The Kizildere geothermal field is located in the East of Büyük Menderes graben in Western Anatolia, Turkey.

It was discovered in 1968 as the first site with potential geothermal energy source in Turkey. The geothermal field is made up of three main reservoirs:

  1. The upper reservoir within the Pliocene limestones of the Sazak Formation
  2. The intermediate reservoir within the Palaeozoic marble–quartzite–schist intercalations of the Iğdecik Formation
  3. The deep reservoir hosted within the gneisses and quartzites that are intercalated with, and underlie, the schists.

The geothermal system has been in production since 1984. Reinjection of the produced fluid, which is depleted in CO2 and cooler, started in 2002 in an effort to maintain the reservoir pressure. The geothermal fluid at Kizildere carries a significant amount of dissolved CO2 (over 3% by weight depending on depth).

Project activities

In order to achieve its stated objectives, SUCCEED project will take advantage of the already existing deep well infrastructure at Hellisheidi and  Kizildere to test the new monitoring technoloies with two different CO2 injection techniques.

Currently, the Kizildere site re-injects ~200 tonnes/hour/well spent geothermal fluid at 110℃ in to the reservoir. The Linde CO2 plant, which started operation in November 2015, derives the CO2 from the Kizildere geothermal plant via pipelines, purifies it and liquefies it as product. The plant has a capacity of 240 tonnes/day, however, only a quarter of this capacity is currently utilised in the open market as food grade CO2. It has been agreed with Linde that up to 80 tonnes/day CO2 can be supplied to the SUCCEED project for injection in the field for the purposes of the project.

The project will use an existing well at Kizildere to inject CO2 which has been produced and captured, but is normally mostly vented to the atmosphere, into the reservoir at supercritical state. This is aimed at enhancing the pressure in the reservoir as the means to “use” as well as “store” the produced CO2, providing a cost effective, low environmental impact and resource‐efficient coupled geothermal-CCUS technology.
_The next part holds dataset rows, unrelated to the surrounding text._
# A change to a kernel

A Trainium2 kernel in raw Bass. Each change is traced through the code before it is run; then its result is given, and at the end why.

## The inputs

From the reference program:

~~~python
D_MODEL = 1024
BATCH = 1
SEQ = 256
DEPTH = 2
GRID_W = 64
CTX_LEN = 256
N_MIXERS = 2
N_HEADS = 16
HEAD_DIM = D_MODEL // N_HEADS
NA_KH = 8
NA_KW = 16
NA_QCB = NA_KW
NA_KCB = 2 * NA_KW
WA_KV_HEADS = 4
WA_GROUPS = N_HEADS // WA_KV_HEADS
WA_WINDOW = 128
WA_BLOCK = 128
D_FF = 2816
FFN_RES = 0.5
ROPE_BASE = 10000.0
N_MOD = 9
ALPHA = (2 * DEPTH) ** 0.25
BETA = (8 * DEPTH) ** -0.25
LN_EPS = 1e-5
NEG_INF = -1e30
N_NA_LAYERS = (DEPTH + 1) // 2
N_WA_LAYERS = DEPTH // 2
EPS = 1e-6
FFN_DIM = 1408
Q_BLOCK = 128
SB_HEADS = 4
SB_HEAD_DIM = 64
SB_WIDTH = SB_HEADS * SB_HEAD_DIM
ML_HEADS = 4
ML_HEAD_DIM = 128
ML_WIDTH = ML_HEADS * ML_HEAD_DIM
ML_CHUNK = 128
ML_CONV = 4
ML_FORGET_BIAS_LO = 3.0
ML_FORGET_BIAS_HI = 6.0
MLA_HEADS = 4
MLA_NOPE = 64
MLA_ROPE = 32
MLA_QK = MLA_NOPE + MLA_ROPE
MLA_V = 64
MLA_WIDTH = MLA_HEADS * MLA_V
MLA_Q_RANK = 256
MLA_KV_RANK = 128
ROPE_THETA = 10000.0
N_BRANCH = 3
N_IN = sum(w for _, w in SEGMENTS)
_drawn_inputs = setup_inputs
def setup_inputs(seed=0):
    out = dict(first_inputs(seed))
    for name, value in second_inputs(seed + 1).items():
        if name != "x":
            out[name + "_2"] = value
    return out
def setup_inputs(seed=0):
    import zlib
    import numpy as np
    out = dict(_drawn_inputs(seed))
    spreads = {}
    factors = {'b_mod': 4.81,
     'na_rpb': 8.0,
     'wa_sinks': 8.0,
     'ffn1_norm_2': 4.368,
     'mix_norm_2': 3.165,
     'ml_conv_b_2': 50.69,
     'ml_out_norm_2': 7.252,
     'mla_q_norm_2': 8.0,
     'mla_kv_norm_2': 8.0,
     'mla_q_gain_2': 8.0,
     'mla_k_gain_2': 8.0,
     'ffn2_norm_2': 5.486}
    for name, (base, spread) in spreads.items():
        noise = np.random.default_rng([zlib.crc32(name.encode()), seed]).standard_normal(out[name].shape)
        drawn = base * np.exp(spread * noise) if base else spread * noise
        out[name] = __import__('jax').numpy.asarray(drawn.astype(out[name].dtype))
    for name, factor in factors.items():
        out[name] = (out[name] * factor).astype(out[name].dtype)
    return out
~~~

The site will provide the only functioning field-scale pilot project of supercritical CO2 injection into a geothermal field in a carbonate reservoir system, with unique opportunities for testing and development of the new monitoring technologies and systems.

The project will also use the work at Kizildere investigate if CO2 storage in carbonate rocks is feasible and verifiable, enabling the validation of much talked about CO2 storage opportunities world-wide.